Five Intraday Trading Tips | Differences between intraday trading and long-term equity investment are dramatic. This site has thus far only featured posts about long-term investments. When opposed to buying stocks, trading intraday is a riskier bet. The stock market has been extremely turbulent recently. Intraday trading is the only way to make a living in the stock market. “Either you change yourself or change will change you,” as the old adage goes. To make a fresh start, I dove into Intraday Trading.
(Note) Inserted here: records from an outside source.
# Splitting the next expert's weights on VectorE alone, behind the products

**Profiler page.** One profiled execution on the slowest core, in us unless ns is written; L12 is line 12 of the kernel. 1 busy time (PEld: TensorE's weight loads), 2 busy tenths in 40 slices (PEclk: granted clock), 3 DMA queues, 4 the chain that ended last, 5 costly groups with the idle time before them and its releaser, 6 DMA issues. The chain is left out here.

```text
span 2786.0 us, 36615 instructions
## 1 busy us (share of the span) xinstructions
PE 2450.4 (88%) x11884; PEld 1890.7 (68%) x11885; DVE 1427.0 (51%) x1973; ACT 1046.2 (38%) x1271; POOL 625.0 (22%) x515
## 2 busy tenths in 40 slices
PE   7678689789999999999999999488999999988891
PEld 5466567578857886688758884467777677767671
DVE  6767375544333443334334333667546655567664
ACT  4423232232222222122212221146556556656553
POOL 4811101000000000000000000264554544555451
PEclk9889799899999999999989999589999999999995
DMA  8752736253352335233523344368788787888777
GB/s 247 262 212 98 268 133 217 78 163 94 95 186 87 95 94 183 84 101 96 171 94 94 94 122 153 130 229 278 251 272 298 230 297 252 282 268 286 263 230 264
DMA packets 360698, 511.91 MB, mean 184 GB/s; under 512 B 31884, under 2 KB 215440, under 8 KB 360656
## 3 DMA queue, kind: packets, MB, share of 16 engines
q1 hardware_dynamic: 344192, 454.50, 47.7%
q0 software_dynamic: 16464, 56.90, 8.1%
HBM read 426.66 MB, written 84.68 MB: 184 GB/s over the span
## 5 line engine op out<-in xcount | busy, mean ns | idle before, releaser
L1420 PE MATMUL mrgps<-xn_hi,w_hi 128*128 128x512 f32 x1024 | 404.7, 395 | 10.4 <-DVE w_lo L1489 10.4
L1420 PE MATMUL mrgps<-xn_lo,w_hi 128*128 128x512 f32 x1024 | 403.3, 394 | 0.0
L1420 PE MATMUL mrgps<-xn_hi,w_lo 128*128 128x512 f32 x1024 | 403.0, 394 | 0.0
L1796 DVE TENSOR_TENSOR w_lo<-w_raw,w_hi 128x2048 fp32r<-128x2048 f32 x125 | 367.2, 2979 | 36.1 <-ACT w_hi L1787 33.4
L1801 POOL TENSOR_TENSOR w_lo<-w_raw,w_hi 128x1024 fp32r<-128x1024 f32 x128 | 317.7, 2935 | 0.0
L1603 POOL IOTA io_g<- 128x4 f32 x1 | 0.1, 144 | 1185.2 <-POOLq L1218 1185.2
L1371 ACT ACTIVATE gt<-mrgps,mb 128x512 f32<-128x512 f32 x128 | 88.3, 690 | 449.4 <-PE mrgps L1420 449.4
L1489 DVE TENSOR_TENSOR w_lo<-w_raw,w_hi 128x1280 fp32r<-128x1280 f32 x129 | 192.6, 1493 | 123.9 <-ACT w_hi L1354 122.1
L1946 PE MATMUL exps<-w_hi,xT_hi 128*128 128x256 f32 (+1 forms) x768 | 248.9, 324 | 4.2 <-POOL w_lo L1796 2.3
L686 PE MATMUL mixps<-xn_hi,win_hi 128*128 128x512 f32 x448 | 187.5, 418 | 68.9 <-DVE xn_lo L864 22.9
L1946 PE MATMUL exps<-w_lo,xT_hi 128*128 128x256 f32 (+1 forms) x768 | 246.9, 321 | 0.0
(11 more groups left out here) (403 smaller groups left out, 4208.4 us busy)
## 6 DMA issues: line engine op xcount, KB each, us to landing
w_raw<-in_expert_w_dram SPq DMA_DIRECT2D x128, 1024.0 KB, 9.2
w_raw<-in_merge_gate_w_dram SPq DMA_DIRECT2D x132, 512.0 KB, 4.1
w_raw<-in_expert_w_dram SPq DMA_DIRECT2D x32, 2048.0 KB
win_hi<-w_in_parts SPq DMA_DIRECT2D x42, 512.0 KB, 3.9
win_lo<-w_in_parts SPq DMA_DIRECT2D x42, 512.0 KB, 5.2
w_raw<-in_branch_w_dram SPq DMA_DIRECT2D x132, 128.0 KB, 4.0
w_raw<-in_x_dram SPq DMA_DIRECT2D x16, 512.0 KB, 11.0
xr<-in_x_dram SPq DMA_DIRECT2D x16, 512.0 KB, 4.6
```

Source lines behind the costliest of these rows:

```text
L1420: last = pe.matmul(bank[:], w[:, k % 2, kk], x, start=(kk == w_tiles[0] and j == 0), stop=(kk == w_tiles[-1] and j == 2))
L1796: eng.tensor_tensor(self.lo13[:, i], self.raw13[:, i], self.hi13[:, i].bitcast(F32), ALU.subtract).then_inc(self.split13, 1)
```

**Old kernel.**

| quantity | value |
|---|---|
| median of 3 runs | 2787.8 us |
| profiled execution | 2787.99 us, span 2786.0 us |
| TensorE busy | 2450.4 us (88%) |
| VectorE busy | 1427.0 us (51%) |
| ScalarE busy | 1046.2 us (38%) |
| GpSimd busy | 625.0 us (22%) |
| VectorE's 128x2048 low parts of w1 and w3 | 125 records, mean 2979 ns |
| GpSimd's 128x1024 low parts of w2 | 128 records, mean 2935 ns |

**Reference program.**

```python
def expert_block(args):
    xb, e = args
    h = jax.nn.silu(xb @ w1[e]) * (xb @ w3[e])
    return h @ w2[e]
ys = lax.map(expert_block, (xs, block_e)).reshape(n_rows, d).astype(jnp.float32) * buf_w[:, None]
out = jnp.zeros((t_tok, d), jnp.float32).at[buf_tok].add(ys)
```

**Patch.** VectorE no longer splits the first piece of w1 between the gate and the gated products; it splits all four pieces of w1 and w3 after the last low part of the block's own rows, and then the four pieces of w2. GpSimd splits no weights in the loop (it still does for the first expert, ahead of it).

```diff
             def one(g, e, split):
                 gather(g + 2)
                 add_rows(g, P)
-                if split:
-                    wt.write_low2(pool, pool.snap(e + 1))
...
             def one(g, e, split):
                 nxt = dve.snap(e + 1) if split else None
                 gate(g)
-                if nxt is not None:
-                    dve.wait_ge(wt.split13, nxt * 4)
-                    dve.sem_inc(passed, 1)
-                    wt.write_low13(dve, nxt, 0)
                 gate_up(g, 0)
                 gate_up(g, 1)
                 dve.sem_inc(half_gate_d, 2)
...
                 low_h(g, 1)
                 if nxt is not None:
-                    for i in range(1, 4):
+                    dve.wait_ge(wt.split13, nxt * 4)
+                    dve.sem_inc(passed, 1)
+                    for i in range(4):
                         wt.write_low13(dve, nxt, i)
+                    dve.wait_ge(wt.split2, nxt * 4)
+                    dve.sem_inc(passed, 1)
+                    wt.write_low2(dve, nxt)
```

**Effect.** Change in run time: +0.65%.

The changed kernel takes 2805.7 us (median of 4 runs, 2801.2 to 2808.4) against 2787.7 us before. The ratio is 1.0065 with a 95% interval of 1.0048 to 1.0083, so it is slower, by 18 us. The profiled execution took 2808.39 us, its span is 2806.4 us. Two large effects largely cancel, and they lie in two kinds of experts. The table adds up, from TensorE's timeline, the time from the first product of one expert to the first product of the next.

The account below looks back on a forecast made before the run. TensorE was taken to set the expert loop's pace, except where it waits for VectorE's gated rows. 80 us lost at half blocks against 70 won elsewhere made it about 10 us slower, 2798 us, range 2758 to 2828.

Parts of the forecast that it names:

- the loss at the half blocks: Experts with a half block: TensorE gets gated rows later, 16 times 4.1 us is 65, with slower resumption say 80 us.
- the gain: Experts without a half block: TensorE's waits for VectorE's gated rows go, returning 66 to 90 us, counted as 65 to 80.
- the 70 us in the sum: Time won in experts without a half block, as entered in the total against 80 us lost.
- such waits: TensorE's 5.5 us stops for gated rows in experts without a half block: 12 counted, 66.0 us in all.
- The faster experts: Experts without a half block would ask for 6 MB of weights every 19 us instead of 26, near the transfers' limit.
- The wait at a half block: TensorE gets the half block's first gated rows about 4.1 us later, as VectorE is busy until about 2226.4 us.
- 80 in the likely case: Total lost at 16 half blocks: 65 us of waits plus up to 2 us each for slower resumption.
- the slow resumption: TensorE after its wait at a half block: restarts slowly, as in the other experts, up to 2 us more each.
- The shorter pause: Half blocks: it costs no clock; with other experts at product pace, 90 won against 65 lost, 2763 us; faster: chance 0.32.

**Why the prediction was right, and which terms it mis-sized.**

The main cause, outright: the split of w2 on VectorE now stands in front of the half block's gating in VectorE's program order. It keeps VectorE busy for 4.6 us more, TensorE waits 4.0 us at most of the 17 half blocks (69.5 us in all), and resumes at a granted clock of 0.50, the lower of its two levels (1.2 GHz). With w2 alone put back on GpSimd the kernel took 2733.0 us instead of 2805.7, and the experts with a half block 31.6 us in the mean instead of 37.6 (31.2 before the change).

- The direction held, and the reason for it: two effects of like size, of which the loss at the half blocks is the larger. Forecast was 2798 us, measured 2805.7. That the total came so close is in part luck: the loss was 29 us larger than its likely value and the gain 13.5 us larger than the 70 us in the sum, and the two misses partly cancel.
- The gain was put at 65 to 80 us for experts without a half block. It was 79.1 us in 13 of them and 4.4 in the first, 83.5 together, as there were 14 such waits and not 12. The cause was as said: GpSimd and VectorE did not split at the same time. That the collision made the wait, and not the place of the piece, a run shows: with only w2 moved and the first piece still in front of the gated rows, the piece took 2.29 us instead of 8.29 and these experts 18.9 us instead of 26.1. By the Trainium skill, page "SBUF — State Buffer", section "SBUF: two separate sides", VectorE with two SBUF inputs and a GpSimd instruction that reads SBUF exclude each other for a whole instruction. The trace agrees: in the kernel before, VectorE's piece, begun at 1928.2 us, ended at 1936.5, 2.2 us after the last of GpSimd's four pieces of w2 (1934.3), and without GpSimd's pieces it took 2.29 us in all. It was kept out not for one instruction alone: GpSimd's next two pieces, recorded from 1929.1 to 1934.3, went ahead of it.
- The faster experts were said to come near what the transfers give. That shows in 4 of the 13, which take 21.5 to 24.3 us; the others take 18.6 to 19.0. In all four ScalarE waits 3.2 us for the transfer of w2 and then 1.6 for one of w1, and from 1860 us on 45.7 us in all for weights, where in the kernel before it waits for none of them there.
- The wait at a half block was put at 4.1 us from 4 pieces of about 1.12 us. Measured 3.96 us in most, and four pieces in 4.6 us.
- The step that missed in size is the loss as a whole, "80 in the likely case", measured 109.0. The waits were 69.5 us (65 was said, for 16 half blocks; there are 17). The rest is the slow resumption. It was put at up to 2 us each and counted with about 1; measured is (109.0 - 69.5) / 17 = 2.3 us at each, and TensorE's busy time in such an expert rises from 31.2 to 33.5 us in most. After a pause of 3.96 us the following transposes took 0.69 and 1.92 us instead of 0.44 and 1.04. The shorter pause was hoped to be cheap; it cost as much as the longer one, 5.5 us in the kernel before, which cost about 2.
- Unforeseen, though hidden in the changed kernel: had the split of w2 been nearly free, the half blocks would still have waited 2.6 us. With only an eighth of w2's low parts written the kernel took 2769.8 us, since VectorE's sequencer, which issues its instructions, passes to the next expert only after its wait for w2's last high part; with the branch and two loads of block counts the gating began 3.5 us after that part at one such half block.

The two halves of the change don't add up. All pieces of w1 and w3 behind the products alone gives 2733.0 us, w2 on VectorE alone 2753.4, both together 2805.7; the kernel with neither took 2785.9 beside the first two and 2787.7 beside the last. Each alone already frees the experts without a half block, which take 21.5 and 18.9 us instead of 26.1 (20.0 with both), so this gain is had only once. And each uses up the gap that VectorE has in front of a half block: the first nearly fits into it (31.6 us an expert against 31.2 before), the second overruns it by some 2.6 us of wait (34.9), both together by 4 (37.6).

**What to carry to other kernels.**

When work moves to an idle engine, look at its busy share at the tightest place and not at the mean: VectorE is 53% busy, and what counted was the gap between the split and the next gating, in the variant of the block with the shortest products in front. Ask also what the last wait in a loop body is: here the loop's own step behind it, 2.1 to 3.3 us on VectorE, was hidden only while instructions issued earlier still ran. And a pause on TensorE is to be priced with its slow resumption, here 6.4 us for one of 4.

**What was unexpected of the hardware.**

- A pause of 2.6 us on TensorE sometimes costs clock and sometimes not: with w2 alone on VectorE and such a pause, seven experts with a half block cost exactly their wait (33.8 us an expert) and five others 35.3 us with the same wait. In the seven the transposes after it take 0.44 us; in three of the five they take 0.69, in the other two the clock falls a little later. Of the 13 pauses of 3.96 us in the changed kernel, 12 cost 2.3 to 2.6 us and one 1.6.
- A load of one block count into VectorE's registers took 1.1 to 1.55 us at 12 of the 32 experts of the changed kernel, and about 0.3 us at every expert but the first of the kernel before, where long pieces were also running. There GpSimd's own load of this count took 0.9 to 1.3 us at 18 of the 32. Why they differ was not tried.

The single most important thing is to separate your long-term equity investment from your intraday trading. As I discussed in my post titled “Fundamental Analysis vs. Technical Analysis,” extensive technical analysis is required for successful intraday trading. So far in my experience, I’ve learned that overthinking things can leave you stuck. Among the many indicators available for use in technical analysis are
(a) We use a tool called the Relative Strength Index (RSI) to measure how
(b) Changing Average (or MACD) Convergence Divergence
(c) Moving averages can be simple or exponential.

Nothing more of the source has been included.